San Francisco Spine Surgeons

Sacroiliac Joint San Francisco Bay Area

Conditions

The sacroiliac joint, also known as the SI joint, is a large joint connecting the spine and pelvis. There are right and left sacroiliac joints, and both have quite limited mobility. In women, they normally move about 2-4°; in men, they move 1-2°. They are surrounded by some of the strongest ligaments in the body, which indicates that they have very little motion. The reason women have twice as much motion as men is that the function of the sacroiliac joint is to open up during childbirth and increase the size of the inlet of the pelvis to allow the head of the baby to engage the pelvic canal.The majority of sacroiliac joint problems are short-lived. Some are related to trauma, including pregnancy, since child delivery is quite traumatic to the woman’s pelvis. Other trauma may include a fall on the buttock, car accident, and so forth. The other large subset of sacroiliac problems stems from some sort of asymmetry in the body, such as leg length discrepancy affecting one leg after recent knee or ankle surgery and so forth. Another reason for being “asymmetrical” is scoliosis with truncal decompensation. About half the patients we see with sacroiliac problems have had prior spine procedures, most commonly spinal fusions. Sacroiliac joint issues fall into the spectrum of adjacent-segment disease after prior lumbar fusion. It can be seen after L5-S1 fusion, L4-5 fusion, and so forth. The size of the fusion as well as the exact location of the prior lumbar fusion does not seem to have strong correlation with the symptoms around the sacroiliac joint.

Interestingly, surgical treatment of the sacroiliac joint was introduced in the mid-1920s by Smith-Petersen about a decade prior to the first reported lumbar microdiscectomy for disc herniation, which was reported in 1934. The fates of those two procedures have been quite different. Lumbar discectomy has become an extraordinarily common procedure, probably the number-one spinal procedure performed in the United States. On the other hand, sacroiliac fusion for almost a century has been on the outskirts of spinal surgery, with only recent evolution of the surgical technique and understanding of the pathophysiology of sacroiliac joint dysfunction. The latest twist in the history of sacroiliac surgery came around 2009 with the introduction of minimally invasive transiliac fusion utilizing the iFuse device from SI-BONE, a local company based on San Jose, California.

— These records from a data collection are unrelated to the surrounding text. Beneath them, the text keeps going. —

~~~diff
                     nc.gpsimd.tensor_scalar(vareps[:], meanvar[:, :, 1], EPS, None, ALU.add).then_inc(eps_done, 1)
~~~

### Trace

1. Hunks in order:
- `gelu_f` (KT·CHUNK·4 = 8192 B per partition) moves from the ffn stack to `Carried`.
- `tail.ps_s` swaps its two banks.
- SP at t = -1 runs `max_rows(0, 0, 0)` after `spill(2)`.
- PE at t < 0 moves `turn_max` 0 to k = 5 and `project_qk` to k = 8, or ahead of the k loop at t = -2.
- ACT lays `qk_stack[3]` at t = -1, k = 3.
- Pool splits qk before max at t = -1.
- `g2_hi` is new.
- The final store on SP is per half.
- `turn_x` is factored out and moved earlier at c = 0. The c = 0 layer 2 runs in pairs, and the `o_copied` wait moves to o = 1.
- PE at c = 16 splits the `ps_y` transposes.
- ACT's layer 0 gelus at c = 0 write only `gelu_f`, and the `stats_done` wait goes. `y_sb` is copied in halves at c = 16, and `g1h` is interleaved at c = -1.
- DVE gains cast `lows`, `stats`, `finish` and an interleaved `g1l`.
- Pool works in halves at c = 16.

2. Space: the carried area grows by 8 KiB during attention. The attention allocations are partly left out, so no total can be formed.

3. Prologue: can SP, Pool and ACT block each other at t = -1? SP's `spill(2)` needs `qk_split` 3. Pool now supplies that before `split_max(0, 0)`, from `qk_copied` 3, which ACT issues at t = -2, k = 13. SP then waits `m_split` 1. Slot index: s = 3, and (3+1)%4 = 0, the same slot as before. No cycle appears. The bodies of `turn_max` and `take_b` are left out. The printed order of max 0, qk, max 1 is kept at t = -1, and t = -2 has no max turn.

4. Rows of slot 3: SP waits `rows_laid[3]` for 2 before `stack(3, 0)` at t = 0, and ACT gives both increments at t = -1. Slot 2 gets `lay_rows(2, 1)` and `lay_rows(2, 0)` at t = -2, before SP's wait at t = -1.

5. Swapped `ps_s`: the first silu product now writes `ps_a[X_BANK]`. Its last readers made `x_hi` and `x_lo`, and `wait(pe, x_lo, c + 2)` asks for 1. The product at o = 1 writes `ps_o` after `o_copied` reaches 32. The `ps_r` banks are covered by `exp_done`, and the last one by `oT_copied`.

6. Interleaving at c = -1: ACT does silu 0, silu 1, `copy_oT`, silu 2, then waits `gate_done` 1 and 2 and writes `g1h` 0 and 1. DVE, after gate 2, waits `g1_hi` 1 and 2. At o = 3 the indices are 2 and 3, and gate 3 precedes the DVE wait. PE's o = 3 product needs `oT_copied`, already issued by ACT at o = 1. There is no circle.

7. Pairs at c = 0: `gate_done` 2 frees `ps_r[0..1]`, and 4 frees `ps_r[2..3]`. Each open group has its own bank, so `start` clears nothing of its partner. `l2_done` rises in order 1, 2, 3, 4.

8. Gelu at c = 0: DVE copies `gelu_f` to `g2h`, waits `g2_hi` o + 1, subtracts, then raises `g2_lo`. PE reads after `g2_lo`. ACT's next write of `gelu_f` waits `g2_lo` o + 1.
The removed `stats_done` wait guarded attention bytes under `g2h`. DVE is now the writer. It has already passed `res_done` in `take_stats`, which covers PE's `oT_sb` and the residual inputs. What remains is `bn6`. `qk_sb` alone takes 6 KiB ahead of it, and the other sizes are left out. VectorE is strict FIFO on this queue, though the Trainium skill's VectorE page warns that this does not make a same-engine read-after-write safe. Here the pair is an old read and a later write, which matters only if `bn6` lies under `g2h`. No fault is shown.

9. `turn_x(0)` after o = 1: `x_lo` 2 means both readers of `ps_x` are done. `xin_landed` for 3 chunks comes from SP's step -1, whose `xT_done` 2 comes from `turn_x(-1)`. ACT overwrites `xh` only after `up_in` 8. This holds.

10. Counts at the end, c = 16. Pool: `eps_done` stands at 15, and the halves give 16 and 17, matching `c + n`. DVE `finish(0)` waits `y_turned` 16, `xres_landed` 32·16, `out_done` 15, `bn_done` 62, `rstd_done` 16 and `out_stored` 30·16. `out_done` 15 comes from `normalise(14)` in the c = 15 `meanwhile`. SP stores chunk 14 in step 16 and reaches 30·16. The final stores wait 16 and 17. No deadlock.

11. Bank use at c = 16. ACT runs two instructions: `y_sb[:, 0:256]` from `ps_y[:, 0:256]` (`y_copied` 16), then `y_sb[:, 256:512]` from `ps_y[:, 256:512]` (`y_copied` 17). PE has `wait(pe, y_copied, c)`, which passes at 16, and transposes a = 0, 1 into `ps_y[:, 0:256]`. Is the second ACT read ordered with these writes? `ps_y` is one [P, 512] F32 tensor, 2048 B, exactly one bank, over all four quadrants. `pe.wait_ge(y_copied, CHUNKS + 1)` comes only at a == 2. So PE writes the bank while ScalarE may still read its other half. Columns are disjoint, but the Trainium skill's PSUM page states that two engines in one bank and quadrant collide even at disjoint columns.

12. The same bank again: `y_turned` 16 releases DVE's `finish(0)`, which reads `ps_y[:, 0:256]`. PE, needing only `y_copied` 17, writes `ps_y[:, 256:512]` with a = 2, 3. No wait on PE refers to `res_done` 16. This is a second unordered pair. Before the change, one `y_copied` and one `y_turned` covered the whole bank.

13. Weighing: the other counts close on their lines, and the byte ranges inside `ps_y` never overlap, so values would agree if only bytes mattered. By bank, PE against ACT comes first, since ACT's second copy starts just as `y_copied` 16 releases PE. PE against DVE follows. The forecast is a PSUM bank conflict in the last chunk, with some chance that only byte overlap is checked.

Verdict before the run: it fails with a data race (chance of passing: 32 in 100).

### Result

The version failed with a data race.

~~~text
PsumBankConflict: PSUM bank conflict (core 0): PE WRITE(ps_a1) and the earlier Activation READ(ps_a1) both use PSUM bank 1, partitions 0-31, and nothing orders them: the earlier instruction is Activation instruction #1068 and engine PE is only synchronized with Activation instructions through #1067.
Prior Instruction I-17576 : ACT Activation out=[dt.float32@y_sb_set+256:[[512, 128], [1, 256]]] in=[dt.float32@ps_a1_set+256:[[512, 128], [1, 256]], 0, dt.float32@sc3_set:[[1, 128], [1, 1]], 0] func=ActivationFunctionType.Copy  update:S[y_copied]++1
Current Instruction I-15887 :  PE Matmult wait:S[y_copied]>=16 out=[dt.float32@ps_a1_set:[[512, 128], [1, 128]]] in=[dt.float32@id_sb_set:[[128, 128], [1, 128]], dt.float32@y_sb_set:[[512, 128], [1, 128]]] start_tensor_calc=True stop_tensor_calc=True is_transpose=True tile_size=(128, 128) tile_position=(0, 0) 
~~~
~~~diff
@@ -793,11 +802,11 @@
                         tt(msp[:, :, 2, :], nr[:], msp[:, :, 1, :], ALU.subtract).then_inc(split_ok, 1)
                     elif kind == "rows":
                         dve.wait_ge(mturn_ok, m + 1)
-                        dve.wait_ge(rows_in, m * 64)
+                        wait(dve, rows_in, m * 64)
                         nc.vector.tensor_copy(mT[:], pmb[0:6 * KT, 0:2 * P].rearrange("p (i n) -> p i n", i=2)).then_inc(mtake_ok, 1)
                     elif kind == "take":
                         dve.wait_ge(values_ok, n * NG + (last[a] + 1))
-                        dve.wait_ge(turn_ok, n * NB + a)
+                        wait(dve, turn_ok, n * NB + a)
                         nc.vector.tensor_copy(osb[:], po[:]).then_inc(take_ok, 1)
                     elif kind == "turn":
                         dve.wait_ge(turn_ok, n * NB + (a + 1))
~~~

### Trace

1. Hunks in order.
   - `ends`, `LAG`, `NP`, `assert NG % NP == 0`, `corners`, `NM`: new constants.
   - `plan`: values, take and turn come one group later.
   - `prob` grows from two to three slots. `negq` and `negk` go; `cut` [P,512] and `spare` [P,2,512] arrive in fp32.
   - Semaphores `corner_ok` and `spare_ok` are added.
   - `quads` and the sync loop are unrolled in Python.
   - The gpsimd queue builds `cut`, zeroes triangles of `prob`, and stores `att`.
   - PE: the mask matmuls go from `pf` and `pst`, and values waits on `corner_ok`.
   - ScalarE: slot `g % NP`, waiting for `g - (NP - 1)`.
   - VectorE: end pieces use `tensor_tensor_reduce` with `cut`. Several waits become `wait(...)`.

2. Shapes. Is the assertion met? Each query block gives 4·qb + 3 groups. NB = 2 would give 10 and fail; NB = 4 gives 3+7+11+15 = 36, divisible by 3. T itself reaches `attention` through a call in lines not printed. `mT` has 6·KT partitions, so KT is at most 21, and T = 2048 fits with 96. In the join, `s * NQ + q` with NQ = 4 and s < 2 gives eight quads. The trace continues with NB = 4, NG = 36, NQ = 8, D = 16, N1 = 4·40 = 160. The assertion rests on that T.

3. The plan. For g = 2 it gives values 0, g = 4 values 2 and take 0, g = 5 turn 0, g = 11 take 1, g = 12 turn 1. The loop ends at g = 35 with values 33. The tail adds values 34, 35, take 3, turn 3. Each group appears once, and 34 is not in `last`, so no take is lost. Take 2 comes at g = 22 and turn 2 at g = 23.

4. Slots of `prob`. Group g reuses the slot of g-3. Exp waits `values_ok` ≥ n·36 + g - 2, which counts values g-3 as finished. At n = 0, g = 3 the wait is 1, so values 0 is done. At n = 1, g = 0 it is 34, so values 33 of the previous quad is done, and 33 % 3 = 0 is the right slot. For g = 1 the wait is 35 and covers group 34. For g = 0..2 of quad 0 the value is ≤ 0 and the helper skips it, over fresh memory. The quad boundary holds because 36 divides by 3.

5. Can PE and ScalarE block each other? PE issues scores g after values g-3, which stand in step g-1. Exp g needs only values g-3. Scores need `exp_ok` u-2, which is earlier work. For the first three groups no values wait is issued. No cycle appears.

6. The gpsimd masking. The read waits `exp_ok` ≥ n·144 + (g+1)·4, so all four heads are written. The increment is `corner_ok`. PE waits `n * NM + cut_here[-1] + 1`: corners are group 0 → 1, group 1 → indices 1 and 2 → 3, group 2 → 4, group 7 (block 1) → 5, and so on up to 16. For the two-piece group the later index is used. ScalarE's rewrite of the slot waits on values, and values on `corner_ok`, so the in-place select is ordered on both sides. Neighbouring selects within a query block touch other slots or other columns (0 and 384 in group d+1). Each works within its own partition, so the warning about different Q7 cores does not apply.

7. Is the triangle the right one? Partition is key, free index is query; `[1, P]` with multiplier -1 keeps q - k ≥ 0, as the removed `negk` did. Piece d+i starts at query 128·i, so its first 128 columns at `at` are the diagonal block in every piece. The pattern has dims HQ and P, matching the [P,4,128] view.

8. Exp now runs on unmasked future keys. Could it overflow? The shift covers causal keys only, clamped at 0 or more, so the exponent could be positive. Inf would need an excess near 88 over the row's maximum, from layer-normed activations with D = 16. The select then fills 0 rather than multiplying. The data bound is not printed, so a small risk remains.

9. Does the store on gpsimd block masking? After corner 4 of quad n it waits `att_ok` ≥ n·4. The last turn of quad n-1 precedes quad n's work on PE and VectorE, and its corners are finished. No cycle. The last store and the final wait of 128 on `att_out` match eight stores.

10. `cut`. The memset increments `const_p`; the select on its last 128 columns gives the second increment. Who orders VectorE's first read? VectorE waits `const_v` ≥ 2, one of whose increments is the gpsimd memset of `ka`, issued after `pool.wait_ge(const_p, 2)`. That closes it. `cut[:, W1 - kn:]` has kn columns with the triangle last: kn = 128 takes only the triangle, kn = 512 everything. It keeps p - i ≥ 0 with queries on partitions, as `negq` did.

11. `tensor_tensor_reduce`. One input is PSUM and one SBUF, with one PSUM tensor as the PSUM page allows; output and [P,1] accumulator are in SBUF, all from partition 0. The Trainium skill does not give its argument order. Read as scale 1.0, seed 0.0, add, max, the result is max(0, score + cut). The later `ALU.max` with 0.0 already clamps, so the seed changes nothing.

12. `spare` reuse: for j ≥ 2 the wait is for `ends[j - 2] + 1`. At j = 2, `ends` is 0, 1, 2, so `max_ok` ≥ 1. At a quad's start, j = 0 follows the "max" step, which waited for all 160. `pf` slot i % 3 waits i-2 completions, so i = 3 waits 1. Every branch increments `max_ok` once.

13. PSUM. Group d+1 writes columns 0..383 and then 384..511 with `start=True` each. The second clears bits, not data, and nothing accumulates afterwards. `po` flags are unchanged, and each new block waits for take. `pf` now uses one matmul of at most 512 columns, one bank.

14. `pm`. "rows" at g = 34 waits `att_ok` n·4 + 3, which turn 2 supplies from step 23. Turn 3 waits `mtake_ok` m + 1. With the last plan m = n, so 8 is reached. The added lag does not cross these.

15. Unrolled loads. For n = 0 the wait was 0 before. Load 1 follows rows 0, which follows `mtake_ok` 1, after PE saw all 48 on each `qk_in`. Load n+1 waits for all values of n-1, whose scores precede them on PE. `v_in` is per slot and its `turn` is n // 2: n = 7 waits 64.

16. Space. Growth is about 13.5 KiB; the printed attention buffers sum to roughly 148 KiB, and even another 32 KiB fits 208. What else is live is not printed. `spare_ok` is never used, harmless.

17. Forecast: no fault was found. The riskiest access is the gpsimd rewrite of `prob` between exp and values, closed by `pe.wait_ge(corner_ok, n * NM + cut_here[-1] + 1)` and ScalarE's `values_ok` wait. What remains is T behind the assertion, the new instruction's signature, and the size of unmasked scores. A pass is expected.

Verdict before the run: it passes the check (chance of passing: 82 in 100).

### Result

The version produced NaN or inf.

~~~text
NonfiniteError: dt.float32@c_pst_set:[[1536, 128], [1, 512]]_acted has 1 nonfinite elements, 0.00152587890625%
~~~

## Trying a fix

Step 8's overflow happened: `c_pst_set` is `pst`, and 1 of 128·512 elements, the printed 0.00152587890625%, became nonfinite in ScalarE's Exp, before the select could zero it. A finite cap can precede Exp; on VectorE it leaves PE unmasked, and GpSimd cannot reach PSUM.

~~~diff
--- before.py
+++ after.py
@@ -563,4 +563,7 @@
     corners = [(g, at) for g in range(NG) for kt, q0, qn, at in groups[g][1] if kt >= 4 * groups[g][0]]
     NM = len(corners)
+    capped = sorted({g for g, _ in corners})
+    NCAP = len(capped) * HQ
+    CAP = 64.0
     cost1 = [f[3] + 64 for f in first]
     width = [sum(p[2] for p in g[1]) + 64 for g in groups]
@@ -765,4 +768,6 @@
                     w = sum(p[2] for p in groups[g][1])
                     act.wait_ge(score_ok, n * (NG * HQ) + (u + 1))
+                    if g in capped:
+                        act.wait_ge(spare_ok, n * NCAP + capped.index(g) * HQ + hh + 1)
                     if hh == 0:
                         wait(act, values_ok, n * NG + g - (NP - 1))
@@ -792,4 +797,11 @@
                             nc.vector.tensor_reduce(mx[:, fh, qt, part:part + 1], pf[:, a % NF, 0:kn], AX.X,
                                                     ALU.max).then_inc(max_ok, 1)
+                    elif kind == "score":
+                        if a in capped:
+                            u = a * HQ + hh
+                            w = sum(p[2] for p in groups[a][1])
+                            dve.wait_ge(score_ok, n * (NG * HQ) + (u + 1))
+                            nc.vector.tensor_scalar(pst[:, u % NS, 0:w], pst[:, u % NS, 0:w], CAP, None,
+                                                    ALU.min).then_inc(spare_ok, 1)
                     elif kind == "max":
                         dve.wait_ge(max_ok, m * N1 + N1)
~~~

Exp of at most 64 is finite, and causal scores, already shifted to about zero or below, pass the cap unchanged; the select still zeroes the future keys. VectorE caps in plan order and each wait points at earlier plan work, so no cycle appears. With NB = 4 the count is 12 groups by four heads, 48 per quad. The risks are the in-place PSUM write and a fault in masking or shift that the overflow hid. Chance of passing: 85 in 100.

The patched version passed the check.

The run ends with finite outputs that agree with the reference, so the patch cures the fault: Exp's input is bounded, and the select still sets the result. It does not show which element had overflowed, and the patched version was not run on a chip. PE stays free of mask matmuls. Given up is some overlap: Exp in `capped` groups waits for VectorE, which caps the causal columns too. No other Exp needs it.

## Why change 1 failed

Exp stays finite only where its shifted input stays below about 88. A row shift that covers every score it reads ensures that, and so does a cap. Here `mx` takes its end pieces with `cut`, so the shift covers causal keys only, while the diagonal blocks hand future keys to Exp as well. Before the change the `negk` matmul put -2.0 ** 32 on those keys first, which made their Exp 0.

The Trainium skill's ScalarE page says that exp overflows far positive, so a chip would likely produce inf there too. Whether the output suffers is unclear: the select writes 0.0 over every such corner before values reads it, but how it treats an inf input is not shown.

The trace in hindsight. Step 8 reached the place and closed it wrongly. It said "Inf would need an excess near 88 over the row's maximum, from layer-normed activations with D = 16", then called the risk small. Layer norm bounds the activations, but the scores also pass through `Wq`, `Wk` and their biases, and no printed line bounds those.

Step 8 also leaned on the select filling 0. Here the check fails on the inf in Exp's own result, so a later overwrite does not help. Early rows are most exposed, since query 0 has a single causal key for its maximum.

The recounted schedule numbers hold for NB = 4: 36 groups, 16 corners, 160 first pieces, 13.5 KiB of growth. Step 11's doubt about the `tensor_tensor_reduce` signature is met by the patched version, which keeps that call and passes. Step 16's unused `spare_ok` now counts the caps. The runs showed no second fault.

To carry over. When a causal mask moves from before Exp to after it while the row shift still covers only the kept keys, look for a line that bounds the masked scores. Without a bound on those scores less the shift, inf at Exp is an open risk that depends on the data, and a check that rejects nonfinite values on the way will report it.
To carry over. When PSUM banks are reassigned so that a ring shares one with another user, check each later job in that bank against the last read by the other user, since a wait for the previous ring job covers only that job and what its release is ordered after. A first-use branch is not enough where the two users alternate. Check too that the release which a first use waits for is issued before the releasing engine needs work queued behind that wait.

This has allowed us to perform the sacroiliac fusion with much less damage to the surrounding soft tissues, minimize postoperative need for mobilization, and speed up the recovery. There are more than 30 articles detailing the usage of the iFuse device and highlighting its safety and efficacy. Sacroiliac fusion seems to be extraordinarily powerful to address confirmed sacroiliac dysfunction that is refractory to conservative management. This is in stark contrast to conservative management of sacroiliac disorders, which really has minimal capacity to change the pain or dysfunction of the patient. We were part of the SIFI clinical trial, a single-arm, multicenter prospective surgical trial of the iFuse procedure to treat sacroiliac joint dysfunction and arthropathy. This has been reported in several publications. Also, we were part of the LOTUS and PROSPER retrospective studies involving sacroiliac fusion patients, both of which have recently reported in peer-reviewed publications. Overall, sacroiliac joint issues are extraordinarily common in spine practice, and at least half seem to be related to prior lumbar fusion. We now do have a very potent, safe, and efficacious way to address those patients who fail to respond to conservative management.